→ What is expected
Using the records below, give again exactly the lines from the line that contains "A forecast was" through the line that contains "- the tail: After", both ends included, and only those.

→ Data in this exercise
┌────────
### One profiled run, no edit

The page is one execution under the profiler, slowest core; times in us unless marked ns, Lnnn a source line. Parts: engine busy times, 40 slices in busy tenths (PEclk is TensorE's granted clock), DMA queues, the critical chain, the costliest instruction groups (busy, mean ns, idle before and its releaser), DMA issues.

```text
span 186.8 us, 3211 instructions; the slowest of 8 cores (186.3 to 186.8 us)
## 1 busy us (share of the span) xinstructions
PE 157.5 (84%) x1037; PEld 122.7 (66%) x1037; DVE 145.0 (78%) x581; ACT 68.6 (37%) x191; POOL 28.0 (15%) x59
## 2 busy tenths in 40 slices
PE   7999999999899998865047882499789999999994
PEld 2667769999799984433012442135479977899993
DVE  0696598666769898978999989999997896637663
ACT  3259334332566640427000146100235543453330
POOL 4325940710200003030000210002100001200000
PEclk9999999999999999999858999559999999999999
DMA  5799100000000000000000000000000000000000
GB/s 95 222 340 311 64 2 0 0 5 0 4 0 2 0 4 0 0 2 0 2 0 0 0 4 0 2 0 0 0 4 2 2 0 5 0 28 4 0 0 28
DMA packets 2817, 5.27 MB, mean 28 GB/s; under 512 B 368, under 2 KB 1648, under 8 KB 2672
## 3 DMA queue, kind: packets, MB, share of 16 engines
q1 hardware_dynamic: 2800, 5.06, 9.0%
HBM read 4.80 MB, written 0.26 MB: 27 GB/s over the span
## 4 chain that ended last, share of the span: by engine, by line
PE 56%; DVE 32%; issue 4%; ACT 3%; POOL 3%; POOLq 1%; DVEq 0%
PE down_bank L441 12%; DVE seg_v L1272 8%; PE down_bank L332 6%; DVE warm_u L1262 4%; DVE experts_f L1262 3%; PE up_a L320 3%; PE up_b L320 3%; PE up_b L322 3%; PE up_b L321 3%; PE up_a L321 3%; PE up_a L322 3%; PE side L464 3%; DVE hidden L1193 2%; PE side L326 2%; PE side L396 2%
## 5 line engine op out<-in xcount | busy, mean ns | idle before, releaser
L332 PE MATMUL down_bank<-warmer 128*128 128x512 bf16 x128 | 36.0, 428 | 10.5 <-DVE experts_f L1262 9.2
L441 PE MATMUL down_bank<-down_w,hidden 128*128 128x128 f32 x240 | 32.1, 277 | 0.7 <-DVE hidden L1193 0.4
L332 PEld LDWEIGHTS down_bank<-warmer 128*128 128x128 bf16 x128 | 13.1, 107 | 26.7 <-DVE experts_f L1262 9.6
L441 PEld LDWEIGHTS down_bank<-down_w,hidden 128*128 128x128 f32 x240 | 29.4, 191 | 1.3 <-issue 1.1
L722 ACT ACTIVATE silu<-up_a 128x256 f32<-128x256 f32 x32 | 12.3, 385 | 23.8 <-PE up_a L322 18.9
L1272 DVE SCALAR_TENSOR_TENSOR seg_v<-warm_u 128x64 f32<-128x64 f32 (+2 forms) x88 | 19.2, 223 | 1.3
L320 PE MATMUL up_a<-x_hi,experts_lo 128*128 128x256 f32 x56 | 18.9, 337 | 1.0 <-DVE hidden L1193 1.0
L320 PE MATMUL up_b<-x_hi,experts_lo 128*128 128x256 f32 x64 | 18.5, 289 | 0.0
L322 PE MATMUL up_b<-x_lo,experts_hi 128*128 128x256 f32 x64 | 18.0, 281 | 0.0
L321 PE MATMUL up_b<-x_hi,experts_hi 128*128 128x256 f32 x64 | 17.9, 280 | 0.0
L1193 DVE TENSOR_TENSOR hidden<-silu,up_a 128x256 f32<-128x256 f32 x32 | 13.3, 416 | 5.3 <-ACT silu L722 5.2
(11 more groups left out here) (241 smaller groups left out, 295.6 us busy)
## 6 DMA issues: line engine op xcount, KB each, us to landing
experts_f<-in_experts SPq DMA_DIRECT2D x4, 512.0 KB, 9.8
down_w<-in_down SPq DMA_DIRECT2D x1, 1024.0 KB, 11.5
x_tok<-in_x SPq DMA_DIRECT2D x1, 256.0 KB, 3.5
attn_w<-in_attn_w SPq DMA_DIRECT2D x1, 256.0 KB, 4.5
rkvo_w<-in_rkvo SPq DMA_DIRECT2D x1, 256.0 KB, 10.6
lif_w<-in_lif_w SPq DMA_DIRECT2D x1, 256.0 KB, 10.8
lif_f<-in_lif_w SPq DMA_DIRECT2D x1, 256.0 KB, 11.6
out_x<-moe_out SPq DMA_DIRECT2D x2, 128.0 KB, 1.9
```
└────────
┌────────
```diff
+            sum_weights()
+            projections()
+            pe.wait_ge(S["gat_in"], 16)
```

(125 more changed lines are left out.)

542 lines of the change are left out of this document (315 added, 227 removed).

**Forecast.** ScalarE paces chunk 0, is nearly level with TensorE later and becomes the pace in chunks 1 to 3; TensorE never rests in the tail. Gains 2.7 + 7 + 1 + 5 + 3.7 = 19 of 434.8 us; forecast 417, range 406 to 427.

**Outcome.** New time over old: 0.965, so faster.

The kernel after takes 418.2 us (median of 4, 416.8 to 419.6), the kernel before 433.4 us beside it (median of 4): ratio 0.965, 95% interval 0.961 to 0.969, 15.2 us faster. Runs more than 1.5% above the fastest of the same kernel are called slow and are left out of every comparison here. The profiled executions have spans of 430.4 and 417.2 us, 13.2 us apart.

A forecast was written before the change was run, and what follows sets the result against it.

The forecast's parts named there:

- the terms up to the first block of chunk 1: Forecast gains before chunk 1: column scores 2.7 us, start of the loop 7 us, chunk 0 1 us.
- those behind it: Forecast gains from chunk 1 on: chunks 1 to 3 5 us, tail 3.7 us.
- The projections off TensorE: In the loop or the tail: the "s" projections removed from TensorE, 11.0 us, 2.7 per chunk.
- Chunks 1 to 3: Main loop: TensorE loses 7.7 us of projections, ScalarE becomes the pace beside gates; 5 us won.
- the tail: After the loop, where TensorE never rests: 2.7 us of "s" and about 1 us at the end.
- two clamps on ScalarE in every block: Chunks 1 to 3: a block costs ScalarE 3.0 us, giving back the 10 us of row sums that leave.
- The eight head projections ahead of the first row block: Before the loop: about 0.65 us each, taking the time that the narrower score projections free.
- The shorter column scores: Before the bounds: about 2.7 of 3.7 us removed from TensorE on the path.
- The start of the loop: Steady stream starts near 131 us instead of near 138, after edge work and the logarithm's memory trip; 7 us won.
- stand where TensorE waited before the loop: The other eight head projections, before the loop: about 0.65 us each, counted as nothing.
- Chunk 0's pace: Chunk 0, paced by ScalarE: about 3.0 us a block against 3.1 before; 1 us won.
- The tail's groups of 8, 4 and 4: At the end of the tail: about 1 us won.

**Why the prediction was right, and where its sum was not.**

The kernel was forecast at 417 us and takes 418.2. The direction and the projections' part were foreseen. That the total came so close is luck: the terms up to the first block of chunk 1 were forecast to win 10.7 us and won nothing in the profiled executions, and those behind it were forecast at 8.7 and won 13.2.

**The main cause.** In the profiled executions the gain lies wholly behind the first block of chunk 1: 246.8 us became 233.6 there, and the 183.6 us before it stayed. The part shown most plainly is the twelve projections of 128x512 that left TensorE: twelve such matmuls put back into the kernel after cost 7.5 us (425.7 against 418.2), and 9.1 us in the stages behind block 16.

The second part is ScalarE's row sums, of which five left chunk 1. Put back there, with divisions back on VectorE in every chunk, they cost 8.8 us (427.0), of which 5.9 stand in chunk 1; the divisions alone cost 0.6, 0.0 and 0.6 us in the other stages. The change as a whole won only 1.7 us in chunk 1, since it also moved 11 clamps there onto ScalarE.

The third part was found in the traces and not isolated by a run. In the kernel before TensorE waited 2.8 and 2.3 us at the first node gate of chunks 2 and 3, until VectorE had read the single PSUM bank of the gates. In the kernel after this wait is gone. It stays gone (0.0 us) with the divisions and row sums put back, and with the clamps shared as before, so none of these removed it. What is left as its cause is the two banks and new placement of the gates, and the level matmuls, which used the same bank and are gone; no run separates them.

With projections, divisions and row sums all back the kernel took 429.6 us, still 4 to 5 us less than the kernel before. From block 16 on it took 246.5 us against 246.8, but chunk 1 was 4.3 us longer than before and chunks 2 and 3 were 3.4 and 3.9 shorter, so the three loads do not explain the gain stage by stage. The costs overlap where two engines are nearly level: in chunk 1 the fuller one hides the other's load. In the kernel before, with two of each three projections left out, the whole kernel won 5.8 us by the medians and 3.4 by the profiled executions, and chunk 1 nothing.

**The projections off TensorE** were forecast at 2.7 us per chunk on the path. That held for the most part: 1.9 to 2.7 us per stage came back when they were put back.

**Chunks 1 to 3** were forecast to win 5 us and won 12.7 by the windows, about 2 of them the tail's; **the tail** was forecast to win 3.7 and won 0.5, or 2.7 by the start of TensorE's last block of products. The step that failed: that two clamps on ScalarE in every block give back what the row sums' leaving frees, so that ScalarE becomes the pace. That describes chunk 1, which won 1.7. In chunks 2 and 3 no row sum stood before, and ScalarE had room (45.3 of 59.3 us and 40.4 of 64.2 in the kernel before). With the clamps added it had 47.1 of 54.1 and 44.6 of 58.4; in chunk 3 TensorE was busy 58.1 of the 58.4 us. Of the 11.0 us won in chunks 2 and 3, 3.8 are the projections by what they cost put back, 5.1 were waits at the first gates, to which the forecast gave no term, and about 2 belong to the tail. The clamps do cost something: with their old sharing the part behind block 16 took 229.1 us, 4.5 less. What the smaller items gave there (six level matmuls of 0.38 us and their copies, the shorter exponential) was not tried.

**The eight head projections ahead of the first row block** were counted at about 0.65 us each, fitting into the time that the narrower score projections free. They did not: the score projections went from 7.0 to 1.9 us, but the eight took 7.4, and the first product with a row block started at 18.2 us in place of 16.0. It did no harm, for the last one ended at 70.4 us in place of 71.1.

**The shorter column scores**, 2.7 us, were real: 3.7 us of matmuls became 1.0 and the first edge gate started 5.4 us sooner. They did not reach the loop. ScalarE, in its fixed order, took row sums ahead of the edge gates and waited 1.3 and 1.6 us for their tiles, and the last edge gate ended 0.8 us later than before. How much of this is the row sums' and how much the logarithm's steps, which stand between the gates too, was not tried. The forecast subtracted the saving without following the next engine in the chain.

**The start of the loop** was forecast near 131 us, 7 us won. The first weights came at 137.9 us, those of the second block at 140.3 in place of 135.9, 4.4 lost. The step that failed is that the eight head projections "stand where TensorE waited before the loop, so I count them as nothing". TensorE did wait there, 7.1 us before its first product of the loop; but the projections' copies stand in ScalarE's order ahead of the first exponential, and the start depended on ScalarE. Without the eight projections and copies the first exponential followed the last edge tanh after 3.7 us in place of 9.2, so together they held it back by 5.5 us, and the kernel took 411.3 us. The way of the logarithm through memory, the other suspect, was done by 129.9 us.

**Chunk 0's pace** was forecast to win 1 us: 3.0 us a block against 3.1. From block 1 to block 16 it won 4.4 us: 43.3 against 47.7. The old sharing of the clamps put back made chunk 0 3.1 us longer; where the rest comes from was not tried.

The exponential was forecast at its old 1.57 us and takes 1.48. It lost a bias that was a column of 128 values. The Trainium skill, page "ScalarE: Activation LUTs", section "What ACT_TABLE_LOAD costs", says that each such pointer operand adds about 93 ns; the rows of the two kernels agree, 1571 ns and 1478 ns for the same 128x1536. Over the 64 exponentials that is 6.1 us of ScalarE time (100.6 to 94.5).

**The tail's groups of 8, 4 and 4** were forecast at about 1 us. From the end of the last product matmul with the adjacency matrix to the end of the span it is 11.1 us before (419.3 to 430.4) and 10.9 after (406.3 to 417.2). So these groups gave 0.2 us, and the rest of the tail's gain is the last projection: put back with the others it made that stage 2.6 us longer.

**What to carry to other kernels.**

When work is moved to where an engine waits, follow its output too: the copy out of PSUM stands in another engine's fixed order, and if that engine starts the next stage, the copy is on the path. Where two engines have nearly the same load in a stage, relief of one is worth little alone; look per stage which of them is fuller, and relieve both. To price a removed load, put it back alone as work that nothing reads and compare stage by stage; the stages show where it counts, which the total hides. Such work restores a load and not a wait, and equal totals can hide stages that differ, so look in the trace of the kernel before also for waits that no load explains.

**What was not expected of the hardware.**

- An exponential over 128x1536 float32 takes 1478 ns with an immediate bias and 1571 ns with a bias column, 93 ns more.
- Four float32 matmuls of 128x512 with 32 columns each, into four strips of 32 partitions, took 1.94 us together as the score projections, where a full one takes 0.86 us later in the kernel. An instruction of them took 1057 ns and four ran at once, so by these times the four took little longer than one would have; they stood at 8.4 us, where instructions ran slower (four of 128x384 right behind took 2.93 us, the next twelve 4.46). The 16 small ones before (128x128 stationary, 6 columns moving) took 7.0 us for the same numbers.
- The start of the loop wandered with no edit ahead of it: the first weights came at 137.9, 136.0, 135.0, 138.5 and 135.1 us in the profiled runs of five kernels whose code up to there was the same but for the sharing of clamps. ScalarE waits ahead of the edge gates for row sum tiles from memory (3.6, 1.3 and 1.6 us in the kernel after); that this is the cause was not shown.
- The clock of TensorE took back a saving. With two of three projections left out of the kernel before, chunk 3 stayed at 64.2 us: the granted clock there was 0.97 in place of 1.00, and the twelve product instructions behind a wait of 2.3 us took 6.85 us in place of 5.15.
└────────
┌────────
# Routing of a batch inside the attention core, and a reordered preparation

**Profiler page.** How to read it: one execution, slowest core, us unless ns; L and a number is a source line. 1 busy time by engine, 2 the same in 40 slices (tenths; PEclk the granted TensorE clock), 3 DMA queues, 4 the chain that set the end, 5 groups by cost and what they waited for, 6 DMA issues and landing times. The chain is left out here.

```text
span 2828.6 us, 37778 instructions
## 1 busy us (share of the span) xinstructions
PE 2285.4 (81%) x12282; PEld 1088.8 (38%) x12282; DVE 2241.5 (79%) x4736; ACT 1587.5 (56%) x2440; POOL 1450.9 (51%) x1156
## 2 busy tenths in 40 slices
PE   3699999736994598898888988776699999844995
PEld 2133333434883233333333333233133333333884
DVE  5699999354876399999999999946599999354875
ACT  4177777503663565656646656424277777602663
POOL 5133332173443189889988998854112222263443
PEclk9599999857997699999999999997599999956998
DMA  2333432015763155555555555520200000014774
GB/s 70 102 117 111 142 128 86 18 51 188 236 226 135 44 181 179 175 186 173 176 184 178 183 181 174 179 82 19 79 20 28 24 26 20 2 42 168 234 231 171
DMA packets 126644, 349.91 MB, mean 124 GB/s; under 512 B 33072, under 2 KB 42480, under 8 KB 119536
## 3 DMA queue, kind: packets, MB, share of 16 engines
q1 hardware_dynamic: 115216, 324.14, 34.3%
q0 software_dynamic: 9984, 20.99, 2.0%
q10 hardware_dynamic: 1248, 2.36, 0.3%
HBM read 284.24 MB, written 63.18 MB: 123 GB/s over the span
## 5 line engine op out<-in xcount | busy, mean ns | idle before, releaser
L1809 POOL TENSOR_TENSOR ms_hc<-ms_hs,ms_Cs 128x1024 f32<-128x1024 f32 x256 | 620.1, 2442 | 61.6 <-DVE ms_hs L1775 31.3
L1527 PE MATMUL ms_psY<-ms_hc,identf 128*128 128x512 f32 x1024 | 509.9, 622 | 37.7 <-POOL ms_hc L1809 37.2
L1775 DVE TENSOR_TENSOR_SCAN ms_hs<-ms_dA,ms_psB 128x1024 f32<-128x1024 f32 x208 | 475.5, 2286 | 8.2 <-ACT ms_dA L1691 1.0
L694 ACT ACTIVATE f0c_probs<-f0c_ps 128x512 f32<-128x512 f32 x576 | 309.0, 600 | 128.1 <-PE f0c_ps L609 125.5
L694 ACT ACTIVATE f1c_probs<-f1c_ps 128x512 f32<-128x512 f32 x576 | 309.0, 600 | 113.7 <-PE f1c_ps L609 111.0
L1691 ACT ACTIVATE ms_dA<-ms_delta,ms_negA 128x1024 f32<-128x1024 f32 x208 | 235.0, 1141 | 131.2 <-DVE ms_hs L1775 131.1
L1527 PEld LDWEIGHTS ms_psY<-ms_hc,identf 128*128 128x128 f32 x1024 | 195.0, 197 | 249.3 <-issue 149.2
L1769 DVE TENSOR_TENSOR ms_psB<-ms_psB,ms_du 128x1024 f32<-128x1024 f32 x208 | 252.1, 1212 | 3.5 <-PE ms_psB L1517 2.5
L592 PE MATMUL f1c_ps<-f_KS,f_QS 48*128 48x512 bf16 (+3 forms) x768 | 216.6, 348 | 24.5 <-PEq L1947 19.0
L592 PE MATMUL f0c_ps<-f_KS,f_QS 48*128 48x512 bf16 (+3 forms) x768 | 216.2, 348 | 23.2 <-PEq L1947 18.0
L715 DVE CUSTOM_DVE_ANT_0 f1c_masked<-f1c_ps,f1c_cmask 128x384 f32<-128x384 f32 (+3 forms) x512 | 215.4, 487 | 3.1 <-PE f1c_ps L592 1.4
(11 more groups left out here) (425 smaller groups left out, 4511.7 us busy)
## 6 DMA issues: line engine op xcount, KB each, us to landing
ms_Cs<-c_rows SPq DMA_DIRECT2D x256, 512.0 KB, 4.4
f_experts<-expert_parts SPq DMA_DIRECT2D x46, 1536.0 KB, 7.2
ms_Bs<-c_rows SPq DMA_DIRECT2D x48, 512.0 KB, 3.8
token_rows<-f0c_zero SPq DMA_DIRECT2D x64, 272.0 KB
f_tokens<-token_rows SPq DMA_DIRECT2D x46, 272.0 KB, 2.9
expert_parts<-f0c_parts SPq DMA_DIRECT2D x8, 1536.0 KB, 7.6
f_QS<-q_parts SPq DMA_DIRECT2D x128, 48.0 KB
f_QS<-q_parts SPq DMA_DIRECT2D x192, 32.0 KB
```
└────────
→ The answer
A forecast was written before the change was run, and what follows sets the result against it.

The forecast's parts named there:

- the terms up to the first block of chunk 1: Forecast gains before chunk 1: column scores 2.7 us, start of the loop 7 us, chunk 0 1 us.
- those behind it: Forecast gains from chunk 1 on: chunks 1 to 3 5 us, tail 3.7 us.
- The projections off TensorE: In the loop or the tail: the "s" projections removed from TensorE, 11.0 us, 2.7 per chunk.
- Chunks 1 to 3: Main loop: TensorE loses 7.7 us of projections, ScalarE becomes the pace beside gates; 5 us won.
- the tail: After the loop, where TensorE never rests: 2.7 us of "s" and about 1 us at the end.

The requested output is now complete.